# Items from a dataset
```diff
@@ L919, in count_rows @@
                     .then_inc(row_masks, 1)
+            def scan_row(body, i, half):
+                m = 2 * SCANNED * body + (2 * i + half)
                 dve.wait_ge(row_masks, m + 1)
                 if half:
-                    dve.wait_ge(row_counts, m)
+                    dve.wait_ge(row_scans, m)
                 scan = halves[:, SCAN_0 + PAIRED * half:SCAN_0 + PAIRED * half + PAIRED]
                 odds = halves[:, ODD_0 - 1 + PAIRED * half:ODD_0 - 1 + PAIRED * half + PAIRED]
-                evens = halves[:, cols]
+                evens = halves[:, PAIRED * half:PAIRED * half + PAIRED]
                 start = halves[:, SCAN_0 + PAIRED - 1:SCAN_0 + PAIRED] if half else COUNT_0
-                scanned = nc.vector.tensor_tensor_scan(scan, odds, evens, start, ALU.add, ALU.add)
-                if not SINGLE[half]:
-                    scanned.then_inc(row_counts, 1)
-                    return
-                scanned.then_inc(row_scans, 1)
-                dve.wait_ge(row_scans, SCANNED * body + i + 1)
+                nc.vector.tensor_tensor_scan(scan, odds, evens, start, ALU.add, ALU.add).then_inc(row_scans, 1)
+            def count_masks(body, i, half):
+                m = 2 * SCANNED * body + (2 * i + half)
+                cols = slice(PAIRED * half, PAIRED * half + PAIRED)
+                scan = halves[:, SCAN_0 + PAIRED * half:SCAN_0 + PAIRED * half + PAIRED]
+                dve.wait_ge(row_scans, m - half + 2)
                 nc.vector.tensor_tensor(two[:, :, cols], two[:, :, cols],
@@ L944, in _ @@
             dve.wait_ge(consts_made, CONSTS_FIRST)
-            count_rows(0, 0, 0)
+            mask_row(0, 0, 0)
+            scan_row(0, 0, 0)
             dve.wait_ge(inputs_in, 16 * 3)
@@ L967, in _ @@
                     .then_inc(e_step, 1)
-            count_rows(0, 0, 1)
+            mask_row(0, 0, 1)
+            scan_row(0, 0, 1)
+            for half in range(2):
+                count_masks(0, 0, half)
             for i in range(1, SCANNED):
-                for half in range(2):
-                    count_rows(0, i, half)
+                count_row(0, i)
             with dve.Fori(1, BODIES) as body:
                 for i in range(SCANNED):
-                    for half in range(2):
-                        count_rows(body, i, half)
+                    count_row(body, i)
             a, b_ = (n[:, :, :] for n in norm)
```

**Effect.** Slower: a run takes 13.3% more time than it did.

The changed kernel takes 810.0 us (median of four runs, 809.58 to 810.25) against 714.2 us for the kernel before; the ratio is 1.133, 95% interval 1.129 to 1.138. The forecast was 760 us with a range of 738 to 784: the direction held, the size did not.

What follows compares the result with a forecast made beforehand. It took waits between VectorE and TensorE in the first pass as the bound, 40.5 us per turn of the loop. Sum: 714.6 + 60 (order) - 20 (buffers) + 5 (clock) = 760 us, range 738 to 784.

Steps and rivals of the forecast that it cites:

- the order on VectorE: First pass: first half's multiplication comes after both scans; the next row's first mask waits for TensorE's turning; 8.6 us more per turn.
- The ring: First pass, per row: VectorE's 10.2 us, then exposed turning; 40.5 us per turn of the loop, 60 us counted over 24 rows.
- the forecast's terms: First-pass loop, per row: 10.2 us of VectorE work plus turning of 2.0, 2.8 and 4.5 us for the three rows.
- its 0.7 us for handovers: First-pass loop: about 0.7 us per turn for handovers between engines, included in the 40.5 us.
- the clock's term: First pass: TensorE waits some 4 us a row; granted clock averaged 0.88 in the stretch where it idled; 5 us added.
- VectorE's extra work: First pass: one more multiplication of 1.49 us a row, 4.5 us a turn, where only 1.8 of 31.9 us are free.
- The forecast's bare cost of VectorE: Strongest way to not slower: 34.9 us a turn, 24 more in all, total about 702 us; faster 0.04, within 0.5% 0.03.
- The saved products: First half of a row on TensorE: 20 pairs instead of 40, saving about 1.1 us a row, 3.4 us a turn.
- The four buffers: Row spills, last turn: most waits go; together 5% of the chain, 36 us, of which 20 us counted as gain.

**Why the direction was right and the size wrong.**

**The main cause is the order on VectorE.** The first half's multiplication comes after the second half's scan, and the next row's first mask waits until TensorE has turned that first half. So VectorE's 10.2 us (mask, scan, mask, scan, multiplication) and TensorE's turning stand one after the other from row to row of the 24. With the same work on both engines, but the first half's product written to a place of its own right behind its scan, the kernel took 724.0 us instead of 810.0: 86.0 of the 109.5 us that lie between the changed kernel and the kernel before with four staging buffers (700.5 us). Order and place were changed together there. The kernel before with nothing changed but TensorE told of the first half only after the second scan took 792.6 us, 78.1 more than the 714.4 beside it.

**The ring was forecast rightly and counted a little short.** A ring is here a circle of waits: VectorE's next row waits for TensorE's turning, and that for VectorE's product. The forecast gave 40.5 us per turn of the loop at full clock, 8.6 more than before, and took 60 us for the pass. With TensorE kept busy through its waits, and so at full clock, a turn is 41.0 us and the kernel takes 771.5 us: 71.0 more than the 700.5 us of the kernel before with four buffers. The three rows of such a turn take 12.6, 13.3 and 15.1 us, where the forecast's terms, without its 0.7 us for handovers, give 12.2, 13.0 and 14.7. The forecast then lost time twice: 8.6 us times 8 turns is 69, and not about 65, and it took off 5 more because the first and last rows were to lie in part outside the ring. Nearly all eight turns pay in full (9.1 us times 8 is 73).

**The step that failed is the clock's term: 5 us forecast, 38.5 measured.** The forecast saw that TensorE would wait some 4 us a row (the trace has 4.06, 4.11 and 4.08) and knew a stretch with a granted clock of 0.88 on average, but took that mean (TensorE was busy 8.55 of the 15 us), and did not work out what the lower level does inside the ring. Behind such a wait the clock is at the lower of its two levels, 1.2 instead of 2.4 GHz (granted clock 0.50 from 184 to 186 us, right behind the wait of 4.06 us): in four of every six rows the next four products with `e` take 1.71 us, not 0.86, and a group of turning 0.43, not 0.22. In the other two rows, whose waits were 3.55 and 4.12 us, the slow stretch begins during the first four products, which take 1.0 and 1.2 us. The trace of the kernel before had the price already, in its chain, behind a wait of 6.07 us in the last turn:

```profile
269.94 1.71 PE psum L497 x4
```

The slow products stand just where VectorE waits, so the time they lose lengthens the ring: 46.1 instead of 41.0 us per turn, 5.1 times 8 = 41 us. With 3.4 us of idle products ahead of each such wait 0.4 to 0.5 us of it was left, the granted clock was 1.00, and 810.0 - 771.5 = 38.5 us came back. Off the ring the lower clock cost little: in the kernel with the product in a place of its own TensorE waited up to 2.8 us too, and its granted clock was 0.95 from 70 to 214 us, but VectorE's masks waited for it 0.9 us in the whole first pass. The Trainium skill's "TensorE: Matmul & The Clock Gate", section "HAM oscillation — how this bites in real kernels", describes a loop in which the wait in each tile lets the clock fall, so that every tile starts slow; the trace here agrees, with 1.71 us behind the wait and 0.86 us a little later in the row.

# What is needed
What you need to do is repeat every record above exactly.

# Task result
```diff
@@ L919, in count_rows @@
                     .then_inc(row_masks, 1)
+            def scan_row(body, i, half):
+                m = 2 * SCANNED * body + (2 * i + half)
                 dve.wait_ge(row_masks, m + 1)
                 if half:
-                    dve.wait_ge(row_counts, m)
+                    dve.wait_ge(row_scans, m)
                 scan = halves[:, SCAN_0 + PAIRED * half:SCAN_0 + PAIRED * half + PAIRED]
                 odds = halves[:, ODD_0 - 1 + PAIRED * half:ODD_0 - 1 + PAIRED * half + PAIRED]
-                evens = halves[:, cols]
+                evens = halves[:, PAIRED * half:PAIRED * half + PAIRED]
                 start = halves[:, SCAN_0 + PAIRED - 1:SCAN_0 + PAIRED] if half else COUNT_0
-                scanned = nc.vector.tensor_tensor_scan(scan, odds, evens, start, ALU.add, ALU.add)
-                if not SINGLE[half]:
-                    scanned.then_inc(row_counts, 1)
-                    return
-                scanned.then_inc(row_scans, 1)
-                dve.wait_ge(row_scans, SCANNED * body + i + 1)
+                nc.vector.tensor_tensor_scan(scan, odds, evens, start, ALU.add, ALU.add).then_inc(row_scans, 1)
+            def count_masks(body, i, half):
+                m = 2 * SCANNED * body + (2 * i + half)
+                cols = slice(PAIRED * half, PAIRED * half + PAIRED)
+                scan = halves[:, SCAN_0 + PAIRED * half:SCAN_0 + PAIRED * half + PAIRED]
+                dve.wait_ge(row_scans, m - half + 2)
                 nc.vector.tensor_tensor(two[:, :, cols], two[:, :, cols],
@@ L944, in _ @@
             dve.wait_ge(consts_made, CONSTS_FIRST)
-            count_rows(0, 0, 0)
+            mask_row(0, 0, 0)
+            scan_row(0, 0, 0)
             dve.wait_ge(inputs_in, 16 * 3)
@@ L967, in _ @@
                     .then_inc(e_step, 1)
-            count_rows(0, 0, 1)
+            mask_row(0, 0, 1)
+            scan_row(0, 0, 1)
+            for half in range(2):
+                count_masks(0, 0, half)
             for i in range(1, SCANNED):
-                for half in range(2):
-                    count_rows(0, i, half)
+                count_row(0, i)
             with dve.Fori(1, BODIES) as body:
                 for i in range(SCANNED):
-                    for half in range(2):
-                        count_rows(body, i, half)
+                    count_row(body, i)
             a, b_ = (n[:, :, :] for n in norm)
```

**Effect.** Slower: a run takes 13.3% more time than it did.

The changed kernel takes 810.0 us (median of four runs, 809.58 to 810.25) against 714.2 us for the kernel before; the ratio is 1.133, 95% interval 1.129 to 1.138. The forecast was 760 us with a range of 738 to 784: the direction held, the size did not.

What follows compares the result with a forecast made beforehand. It took waits between VectorE and TensorE in the first pass as the bound, 40.5 us per turn of the loop. Sum: 714.6 + 60 (order) - 20 (buffers) + 5 (clock) = 760 us, range 738 to 784.

Steps and rivals of the forecast that it cites:

- the order on VectorE: First pass: first half's multiplication comes after both scans; the next row's first mask waits for TensorE's turning; 8.6 us more per turn.
- The ring: First pass, per row: VectorE's 10.2 us, then exposed turning; 40.5 us per turn of the loop, 60 us counted over 24 rows.
- the forecast's terms: First-pass loop, per row: 10.2 us of VectorE work plus turning of 2.0, 2.8 and 4.5 us for the three rows.
- its 0.7 us for handovers: First-pass loop: about 0.7 us per turn for handovers between engines, included in the 40.5 us.
- the clock's term: First pass: TensorE waits some 4 us a row; granted clock averaged 0.88 in the stretch where it idled; 5 us added.
- VectorE's extra work: First pass: one more multiplication of 1.49 us a row, 4.5 us a turn, where only 1.8 of 31.9 us are free.
- The forecast's bare cost of VectorE: Strongest way to not slower: 34.9 us a turn, 24 more in all, total about 702 us; faster 0.04, within 0.5% 0.03.
- The saved products: First half of a row on TensorE: 20 pairs instead of 40, saving about 1.1 us a row, 3.4 us a turn.
- The four buffers: Row spills, last turn: most waits go; together 5% of the chain, 36 us, of which 20 us counted as gain.

**Why the direction was right and the size wrong.**

**The main cause is the order on VectorE.** The first half's multiplication comes after the second half's scan, and the next row's first mask waits until TensorE has turned that first half. So VectorE's 10.2 us (mask, scan, mask, scan, multiplication) and TensorE's turning stand one after the other from row to row of the 24. With the same work on both engines, but the first half's product written to a place of its own right behind its scan, the kernel took 724.0 us instead of 810.0: 86.0 of the 109.5 us that lie between the changed kernel and the kernel before with four staging buffers (700.5 us). Order and place were changed together there. The kernel before with nothing changed but TensorE told of the first half only after the second scan took 792.6 us, 78.1 more than the 714.4 beside it.

**The ring was forecast rightly and counted a little short.** A ring is here a circle of waits: VectorE's next row waits for TensorE's turning, and that for VectorE's product. The forecast gave 40.5 us per turn of the loop at full clock, 8.6 more than before, and took 60 us for the pass. With TensorE kept busy through its waits, and so at full clock, a turn is 41.0 us and the kernel takes 771.5 us: 71.0 more than the 700.5 us of the kernel before with four buffers. The three rows of such a turn take 12.6, 13.3 and 15.1 us, where the forecast's terms, without its 0.7 us for handovers, give 12.2, 13.0 and 14.7. The forecast then lost time twice: 8.6 us times 8 turns is 69, and not about 65, and it took off 5 more because the first and last rows were to lie in part outside the ring. Nearly all eight turns pay in full (9.1 us times 8 is 73).

**The step that failed is the clock's term: 5 us forecast, 38.5 measured.** The forecast saw that TensorE would wait some 4 us a row (the trace has 4.06, 4.11 and 4.08) and knew a stretch with a granted clock of 0.88 on average, but took that mean (TensorE was busy 8.55 of the 15 us), and did not work out what the lower level does inside the ring. Behind such a wait the clock is at the lower of its two levels, 1.2 instead of 2.4 GHz (granted clock 0.50 from 184 to 186 us, right behind the wait of 4.06 us): in four of every six rows the next four products with `e` take 1.71 us, not 0.86, and a group of turning 0.43, not 0.22. In the other two rows, whose waits were 3.55 and 4.12 us, the slow stretch begins during the first four products, which take 1.0 and 1.2 us. The trace of the kernel before had the price already, in its chain, behind a wait of 6.07 us in the last turn:

```profile
269.94 1.71 PE psum L497 x4
```

The slow products stand just where VectorE waits, so the time they lose lengthens the ring: 46.1 instead of 41.0 us per turn, 5.1 times 8 = 41 us. With 3.4 us of idle products ahead of each such wait 0.4 to 0.5 us of it was left, the granted clock was 1.00, and 810.0 - 771.5 = 38.5 us came back. Off the ring the lower clock cost little: in the kernel with the product in a place of its own TensorE waited up to 2.8 us too, and its granted clock was 0.95 from 70 to 214 us, but VectorE's masks waited for it 0.9 us in the whole first pass. The Trainium skill's "TensorE: Matmul & The Clock Gate", section "HAM oscillation — how this bites in real kernels", describes a loop in which the wait in each tile lets the clock fall, so that every tile starts slow; the trace here agrees, with 1.71 us behind the wait and 0.86 us a little later in the row.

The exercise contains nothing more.